Wehrhafte Demokratie
Die Instrumente des Parteiverbots und der Grundrechtsverwirkung
Die Rede von der „wehrhaften Demokratie“ bezog sich ursprünglich auf die militärische Wehrhaftigkeit nach außen. Das änderte sich mit Karl Loewensteins Überlegungen zur „Militant Democracy“ (1937)“, in denen es um die notwendige Wehrhaftigkeit der Demokratie nach innen ging, gegen den Faschismus, der ihr den Krieg erklärt hatte. In dem seither vorherrschenden innengerichteten Sinn gilt das Prinzip der wehrhaften oder, weniger prägnant, der streitbaren Demokratie heute in Deutschland als Verfassungsprinzip.

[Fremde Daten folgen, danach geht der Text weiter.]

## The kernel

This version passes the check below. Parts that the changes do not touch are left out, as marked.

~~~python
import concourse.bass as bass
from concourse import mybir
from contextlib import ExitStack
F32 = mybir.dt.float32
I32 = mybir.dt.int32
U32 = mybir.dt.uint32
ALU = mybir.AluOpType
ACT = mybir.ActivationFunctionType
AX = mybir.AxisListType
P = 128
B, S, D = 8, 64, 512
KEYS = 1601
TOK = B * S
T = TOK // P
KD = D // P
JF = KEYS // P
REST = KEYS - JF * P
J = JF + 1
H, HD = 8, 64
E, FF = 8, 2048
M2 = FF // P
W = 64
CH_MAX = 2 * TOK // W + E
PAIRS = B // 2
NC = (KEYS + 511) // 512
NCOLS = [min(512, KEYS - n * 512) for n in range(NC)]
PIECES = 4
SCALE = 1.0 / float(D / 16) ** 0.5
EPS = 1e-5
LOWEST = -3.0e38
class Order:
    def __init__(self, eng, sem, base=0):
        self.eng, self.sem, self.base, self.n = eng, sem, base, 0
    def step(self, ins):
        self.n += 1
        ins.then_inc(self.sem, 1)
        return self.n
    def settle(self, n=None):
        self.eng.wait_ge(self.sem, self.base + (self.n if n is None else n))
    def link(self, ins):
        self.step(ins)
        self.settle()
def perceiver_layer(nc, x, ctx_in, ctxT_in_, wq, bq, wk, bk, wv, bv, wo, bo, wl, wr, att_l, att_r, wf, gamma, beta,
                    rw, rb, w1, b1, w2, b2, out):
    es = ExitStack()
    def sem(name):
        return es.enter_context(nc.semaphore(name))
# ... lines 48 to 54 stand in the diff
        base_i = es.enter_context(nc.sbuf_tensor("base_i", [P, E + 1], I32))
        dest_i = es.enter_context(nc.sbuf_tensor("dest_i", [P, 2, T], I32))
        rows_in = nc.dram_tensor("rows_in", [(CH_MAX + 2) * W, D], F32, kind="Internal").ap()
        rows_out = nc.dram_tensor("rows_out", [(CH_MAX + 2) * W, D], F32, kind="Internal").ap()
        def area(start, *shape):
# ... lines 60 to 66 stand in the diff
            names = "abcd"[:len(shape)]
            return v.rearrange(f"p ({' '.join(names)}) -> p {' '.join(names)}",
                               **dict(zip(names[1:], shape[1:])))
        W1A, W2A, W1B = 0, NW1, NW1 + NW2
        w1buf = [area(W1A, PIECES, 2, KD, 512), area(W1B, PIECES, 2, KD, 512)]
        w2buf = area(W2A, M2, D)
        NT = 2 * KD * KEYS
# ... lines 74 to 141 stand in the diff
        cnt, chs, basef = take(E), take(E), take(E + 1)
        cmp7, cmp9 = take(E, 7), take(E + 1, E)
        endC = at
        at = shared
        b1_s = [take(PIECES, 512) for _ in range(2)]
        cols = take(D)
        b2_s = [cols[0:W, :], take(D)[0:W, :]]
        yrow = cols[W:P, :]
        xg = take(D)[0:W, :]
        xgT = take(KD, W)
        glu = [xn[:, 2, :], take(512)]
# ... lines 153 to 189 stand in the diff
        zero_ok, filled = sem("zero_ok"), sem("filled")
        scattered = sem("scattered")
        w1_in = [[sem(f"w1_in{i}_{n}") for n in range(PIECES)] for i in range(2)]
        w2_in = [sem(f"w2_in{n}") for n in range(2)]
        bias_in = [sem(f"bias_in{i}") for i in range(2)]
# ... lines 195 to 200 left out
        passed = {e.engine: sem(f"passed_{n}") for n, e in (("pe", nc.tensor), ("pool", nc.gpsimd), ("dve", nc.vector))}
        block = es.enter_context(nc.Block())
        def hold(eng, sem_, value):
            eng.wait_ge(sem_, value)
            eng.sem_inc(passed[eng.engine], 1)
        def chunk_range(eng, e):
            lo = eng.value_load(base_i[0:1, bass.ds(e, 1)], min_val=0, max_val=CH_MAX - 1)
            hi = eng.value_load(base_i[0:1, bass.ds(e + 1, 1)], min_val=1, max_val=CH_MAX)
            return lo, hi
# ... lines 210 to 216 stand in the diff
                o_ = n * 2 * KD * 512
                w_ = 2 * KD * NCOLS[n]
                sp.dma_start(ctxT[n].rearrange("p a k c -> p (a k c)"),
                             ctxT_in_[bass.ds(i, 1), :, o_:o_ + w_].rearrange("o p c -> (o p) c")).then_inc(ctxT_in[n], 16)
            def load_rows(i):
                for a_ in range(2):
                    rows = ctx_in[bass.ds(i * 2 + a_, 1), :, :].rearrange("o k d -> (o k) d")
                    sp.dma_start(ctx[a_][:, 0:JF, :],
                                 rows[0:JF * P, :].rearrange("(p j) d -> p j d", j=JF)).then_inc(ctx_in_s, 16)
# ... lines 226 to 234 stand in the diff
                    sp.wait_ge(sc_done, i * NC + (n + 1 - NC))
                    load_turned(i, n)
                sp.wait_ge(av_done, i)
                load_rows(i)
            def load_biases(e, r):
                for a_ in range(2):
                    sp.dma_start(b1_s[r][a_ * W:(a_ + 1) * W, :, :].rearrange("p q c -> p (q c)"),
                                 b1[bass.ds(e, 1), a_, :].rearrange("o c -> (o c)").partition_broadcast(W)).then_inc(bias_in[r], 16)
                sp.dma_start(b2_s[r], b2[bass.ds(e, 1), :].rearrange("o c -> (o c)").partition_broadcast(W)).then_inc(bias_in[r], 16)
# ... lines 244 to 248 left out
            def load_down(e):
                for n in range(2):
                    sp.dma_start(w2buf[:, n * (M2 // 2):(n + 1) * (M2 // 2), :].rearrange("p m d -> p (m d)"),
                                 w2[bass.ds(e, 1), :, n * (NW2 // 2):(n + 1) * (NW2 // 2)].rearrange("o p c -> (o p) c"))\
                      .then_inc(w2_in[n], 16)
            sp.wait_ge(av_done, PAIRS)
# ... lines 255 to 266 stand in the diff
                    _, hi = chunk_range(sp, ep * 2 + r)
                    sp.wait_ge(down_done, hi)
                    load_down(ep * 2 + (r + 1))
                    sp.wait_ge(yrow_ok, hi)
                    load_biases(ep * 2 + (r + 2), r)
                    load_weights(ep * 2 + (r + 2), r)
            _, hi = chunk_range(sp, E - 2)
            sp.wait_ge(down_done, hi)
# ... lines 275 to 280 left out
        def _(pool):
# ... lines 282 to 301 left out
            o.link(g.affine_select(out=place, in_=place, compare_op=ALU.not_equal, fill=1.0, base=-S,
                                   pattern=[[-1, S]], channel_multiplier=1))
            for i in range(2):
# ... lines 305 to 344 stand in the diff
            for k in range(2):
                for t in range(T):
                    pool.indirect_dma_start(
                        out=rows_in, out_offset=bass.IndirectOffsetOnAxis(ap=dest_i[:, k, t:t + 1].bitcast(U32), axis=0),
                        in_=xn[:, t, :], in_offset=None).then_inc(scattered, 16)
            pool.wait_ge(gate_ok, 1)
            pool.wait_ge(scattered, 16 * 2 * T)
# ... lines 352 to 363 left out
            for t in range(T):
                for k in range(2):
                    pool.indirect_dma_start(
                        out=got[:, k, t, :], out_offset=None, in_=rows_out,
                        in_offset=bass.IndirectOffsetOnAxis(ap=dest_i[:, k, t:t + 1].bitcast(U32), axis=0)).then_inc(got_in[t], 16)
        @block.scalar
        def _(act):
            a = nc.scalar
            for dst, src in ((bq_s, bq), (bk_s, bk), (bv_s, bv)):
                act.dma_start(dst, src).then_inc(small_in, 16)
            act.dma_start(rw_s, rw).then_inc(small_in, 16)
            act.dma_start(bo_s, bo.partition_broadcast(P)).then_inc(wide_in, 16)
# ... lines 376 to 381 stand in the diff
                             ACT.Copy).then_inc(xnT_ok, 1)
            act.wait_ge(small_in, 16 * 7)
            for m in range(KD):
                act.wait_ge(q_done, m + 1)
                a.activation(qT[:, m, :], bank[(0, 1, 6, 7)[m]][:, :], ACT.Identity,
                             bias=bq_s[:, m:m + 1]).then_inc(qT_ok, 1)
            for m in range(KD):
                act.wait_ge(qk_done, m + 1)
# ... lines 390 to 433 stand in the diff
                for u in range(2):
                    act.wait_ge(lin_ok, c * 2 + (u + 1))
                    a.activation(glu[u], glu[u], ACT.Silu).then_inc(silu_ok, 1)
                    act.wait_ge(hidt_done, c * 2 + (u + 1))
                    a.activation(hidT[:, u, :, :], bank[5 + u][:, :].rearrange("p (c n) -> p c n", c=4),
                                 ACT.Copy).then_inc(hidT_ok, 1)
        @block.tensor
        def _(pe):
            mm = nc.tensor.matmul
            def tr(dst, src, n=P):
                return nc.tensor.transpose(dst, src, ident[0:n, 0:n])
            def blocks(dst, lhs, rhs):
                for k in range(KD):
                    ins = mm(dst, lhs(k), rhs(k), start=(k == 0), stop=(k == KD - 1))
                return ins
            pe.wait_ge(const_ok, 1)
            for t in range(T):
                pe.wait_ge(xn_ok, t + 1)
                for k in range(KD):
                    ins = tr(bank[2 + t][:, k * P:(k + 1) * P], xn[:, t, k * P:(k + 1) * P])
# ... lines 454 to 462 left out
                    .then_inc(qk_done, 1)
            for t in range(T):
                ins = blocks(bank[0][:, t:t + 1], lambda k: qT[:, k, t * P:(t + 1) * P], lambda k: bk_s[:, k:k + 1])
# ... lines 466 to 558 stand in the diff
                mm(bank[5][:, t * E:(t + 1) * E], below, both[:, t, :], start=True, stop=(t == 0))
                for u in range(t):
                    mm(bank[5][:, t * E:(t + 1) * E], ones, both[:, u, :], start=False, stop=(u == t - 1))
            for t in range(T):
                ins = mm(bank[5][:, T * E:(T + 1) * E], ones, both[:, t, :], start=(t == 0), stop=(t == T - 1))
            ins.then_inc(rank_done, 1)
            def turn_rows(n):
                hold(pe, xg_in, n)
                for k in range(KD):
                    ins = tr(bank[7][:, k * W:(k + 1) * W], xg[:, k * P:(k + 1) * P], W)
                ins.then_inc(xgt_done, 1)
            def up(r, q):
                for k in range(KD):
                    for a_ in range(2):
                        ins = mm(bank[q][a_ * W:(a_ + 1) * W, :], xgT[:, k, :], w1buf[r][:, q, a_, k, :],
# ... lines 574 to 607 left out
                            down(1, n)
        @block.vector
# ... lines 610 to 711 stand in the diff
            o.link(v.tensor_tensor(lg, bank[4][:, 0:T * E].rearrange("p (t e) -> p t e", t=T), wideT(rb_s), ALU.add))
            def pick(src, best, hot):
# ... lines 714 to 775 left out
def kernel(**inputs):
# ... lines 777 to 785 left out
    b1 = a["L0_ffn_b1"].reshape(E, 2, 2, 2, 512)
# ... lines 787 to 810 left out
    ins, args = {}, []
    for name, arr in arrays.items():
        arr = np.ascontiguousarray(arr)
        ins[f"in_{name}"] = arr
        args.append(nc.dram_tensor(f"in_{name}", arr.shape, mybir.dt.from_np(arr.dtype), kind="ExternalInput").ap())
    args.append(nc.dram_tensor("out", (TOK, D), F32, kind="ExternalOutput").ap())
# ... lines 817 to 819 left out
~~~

Es soll, so das Bundesverfassungsgericht, „gewährleisten“, dass „Verfassungsfeinde nicht unter Berufung auf die Freiheiten, die das Grundgesetz gewährt, und unter ihrem Schutz die Verfassungsordnung oder den Bestand des Staates gefährden, beeinträchtigen oder zerstören“ (s. hier, Rn. 418). Als Ausdruck dieses Prinzips betrachtet das Gericht vor allem die grundgesetzlichen Vorschriften zum Verbot verfassungsfeindlicher Vereine (Art. 9 Abs. 2 GG) und Parteien (Art. 21 Abs. 2 GG) und zur Verwirkung von Grundrechten (Art. 18 GG), aber auch noch eine Reihe weiterer Institutionen (näher hier, Rn. 418; s. auch, zur Möglichkeit des Vereinsverbots als Ausdruck wehrhafter Demokratie, hier, Rn. 101, zur Möglichkeit geheimdienstlichen Verfassungsschutzes hier, Rn. 150, zur beamtenrechtlichen Treuepflicht hier, Rn. 39). Zum Arsenal der wehrhaften Demokratie gehört auch die 2017 – nach dem Urteil des Bundesverfassungsgerichts, mit dem zum zweiten Mal ein Verbotsantrag gegen die NPD scheiterte – in das Grundgesetz aufgenommen Möglichkeit, zum Schutz der freiheitlichen demokratischen Grundordnung eine Partei von staatlicher Finanzierung auszuschließen (Art. 21 Abs. 3 GG).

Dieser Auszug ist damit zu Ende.